The data:

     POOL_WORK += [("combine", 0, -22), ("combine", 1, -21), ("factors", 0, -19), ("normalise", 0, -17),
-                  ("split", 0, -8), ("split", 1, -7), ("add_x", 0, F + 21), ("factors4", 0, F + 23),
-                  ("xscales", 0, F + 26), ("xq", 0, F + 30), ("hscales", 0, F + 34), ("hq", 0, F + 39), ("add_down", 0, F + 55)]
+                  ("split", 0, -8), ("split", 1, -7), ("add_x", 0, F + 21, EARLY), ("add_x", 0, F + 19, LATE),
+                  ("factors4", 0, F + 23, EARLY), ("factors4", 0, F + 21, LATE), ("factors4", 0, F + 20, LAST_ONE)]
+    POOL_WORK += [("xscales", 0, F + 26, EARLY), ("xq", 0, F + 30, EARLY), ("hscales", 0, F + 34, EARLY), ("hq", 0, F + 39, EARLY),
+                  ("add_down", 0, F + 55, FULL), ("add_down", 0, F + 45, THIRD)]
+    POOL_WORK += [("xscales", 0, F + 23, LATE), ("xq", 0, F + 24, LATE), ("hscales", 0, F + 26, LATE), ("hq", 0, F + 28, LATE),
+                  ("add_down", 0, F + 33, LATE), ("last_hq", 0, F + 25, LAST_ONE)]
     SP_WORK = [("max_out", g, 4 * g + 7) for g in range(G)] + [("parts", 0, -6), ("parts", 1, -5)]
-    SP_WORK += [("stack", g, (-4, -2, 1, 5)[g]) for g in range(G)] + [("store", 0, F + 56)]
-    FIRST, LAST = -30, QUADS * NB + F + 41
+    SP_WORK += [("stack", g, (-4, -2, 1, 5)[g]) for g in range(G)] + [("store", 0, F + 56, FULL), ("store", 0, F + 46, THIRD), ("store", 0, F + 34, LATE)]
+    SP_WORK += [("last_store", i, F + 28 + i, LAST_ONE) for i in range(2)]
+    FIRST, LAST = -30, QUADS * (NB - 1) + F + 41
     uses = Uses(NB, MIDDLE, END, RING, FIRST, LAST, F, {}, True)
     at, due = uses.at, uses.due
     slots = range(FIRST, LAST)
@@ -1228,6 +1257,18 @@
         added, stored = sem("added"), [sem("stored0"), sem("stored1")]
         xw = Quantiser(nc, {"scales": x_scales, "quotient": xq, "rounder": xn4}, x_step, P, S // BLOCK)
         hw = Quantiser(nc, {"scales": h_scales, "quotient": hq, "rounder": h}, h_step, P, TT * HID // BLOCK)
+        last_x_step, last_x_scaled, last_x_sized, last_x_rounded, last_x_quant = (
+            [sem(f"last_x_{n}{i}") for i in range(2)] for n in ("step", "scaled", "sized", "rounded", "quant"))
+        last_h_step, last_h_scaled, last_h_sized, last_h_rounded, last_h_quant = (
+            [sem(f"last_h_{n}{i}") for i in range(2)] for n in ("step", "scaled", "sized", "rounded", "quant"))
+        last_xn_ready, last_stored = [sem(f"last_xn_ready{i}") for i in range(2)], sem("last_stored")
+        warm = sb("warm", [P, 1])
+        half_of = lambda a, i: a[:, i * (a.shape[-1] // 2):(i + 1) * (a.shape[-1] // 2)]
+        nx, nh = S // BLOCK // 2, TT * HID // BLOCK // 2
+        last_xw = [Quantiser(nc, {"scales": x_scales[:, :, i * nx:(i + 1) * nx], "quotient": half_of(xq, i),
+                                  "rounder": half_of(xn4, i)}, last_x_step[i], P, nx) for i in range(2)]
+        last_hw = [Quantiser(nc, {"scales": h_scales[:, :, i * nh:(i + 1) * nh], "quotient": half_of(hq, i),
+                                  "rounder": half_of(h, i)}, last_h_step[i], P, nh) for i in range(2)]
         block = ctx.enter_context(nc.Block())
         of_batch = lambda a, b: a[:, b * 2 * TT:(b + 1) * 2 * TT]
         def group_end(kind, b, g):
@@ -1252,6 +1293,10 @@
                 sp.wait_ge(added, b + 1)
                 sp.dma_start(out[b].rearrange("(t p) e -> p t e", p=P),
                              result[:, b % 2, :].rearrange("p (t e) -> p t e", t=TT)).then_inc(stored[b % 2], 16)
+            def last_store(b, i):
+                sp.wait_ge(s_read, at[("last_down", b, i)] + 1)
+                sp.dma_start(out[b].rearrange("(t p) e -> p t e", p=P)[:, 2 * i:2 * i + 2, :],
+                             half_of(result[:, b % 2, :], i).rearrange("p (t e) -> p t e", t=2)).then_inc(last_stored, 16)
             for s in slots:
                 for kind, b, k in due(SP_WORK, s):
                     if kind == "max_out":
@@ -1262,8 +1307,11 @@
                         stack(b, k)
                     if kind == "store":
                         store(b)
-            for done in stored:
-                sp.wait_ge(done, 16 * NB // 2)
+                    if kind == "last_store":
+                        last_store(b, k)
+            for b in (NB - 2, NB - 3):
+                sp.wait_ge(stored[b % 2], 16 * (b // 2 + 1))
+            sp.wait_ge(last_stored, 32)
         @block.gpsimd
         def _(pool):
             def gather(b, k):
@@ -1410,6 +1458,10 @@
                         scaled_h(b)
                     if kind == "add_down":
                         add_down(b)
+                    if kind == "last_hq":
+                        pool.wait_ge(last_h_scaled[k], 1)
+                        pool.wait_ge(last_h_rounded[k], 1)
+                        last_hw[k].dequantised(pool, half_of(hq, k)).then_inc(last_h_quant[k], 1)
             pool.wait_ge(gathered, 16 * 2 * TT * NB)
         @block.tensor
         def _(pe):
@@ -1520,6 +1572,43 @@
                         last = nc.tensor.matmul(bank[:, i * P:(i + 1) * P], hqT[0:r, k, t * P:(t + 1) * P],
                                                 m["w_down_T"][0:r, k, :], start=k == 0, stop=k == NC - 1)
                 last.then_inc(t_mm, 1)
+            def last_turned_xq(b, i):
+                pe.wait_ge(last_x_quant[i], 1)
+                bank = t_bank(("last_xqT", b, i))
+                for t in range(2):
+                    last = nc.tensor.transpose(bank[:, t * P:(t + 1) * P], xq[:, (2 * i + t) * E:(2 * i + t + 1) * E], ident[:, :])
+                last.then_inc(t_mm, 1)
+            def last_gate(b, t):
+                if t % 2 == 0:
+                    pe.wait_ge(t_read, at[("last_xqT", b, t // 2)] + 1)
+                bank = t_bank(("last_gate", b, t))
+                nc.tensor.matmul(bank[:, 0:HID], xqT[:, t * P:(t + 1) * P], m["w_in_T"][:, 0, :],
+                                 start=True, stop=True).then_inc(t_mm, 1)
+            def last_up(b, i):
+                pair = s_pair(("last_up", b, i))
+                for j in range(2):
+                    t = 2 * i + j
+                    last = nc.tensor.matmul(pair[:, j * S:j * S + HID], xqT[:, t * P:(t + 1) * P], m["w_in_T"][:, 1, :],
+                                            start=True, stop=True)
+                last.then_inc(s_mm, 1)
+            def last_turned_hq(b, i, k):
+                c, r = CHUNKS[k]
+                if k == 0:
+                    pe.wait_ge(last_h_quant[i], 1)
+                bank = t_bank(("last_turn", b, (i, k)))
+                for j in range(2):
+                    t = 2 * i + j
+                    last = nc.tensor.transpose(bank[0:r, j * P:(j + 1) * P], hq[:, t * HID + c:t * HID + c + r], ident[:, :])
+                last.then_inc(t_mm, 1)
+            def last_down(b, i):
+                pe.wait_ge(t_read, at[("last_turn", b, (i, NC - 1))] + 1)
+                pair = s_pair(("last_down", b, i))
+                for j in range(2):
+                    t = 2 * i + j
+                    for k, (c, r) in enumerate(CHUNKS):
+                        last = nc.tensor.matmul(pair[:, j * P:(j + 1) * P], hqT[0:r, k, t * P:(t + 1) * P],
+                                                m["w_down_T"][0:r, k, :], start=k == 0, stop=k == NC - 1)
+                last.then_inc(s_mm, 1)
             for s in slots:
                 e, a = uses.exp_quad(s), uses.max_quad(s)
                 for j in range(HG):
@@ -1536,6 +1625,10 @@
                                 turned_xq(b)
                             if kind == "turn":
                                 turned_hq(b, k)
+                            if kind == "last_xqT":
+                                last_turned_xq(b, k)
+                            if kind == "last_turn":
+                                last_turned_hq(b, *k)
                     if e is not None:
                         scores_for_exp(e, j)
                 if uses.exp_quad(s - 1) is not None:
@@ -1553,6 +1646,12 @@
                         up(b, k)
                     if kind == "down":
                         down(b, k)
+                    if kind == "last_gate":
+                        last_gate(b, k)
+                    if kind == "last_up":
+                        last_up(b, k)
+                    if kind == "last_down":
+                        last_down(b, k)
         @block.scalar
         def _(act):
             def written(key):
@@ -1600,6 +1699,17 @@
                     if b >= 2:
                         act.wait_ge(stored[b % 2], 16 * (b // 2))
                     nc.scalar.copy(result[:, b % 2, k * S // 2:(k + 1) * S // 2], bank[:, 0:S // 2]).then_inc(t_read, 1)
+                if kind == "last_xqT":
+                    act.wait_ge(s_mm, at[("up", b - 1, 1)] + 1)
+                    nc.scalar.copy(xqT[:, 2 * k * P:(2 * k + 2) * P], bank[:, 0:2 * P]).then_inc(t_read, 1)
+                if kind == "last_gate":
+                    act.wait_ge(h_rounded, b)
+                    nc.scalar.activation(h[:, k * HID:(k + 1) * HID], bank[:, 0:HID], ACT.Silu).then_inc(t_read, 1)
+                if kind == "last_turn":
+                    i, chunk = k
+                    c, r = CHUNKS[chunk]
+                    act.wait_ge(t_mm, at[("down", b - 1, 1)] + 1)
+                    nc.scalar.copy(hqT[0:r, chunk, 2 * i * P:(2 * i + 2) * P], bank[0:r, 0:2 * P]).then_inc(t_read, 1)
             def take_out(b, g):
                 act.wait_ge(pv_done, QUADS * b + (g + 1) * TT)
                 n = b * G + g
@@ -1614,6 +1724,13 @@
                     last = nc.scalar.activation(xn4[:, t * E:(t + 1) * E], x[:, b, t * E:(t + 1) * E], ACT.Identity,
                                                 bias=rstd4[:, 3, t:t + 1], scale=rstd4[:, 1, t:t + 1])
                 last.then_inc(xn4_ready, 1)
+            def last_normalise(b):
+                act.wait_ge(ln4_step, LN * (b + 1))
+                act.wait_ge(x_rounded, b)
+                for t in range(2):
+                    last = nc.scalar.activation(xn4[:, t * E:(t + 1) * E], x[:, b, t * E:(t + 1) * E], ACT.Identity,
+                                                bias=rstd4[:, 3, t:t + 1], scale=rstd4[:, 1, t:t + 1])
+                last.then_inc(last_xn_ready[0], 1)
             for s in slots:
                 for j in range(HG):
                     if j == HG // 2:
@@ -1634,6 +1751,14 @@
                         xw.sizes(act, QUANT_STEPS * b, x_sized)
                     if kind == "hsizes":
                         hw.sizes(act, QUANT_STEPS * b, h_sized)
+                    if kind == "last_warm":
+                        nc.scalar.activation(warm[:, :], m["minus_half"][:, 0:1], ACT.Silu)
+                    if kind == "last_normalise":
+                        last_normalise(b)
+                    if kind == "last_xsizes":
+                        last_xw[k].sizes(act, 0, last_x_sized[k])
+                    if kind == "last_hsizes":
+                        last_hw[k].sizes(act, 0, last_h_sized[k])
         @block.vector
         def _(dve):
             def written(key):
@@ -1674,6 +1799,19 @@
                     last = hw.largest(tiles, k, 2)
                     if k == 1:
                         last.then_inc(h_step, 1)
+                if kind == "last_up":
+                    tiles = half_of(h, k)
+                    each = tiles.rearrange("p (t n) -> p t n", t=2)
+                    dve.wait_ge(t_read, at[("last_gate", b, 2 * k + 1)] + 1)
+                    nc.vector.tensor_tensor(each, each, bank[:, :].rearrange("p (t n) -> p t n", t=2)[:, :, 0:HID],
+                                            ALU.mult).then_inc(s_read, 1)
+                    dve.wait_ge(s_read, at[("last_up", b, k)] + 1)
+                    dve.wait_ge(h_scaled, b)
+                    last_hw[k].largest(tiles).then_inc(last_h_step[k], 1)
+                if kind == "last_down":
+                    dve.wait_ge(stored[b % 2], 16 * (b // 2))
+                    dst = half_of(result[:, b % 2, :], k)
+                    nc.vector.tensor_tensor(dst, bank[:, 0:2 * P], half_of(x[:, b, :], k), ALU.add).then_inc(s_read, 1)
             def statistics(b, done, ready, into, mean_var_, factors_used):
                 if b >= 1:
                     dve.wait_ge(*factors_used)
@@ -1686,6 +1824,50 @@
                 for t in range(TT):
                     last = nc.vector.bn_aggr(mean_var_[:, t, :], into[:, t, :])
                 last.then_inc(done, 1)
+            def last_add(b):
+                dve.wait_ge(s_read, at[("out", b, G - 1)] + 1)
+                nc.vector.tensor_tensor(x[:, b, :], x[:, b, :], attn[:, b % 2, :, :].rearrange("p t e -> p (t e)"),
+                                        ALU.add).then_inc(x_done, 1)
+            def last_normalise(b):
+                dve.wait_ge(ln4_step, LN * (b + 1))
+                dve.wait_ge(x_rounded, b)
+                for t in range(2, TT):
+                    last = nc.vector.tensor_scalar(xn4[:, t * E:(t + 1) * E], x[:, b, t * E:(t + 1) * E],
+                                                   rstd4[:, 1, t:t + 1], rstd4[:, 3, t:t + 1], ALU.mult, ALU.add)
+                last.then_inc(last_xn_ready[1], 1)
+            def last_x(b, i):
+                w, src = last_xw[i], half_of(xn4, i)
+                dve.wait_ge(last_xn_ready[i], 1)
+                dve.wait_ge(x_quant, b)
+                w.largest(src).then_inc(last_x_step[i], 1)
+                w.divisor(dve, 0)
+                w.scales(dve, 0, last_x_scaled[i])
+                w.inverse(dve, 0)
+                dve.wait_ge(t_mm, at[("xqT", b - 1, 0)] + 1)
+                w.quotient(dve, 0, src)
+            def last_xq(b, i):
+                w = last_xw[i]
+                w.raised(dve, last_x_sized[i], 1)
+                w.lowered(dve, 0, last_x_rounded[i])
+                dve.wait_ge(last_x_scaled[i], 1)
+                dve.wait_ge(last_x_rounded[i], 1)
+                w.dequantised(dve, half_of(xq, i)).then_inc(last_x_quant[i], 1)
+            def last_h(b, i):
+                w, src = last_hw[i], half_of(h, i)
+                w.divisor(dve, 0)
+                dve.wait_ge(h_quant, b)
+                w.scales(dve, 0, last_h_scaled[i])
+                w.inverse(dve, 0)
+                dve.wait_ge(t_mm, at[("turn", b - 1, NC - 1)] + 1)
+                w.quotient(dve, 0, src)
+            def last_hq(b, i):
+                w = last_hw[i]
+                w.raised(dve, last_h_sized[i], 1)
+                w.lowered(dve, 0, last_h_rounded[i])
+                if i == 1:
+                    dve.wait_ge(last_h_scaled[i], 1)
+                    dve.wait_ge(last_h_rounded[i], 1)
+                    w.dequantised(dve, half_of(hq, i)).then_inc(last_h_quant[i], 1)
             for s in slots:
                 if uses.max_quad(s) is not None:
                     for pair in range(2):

Goal of the exercise: Where a line above contains the word "copy", show that line.

Response to this task:
                     nc.scalar.copy(result[:, b % 2, k * S // 2:(k + 1) * S // 2], bank[:, 0:S // 2]).then_inc(t_read, 1)
+                    nc.scalar.copy(xqT[:, 2 * k * P:(2 * k + 2) * P], bank[:, 0:2 * P]).then_inc(t_read, 1)
+                    nc.scalar.copy(hqT[0:r, chunk, 2 * i * P:(2 * i + 2) * P], bank[0:r, 0:2 * P]).then_inc(t_read, 1)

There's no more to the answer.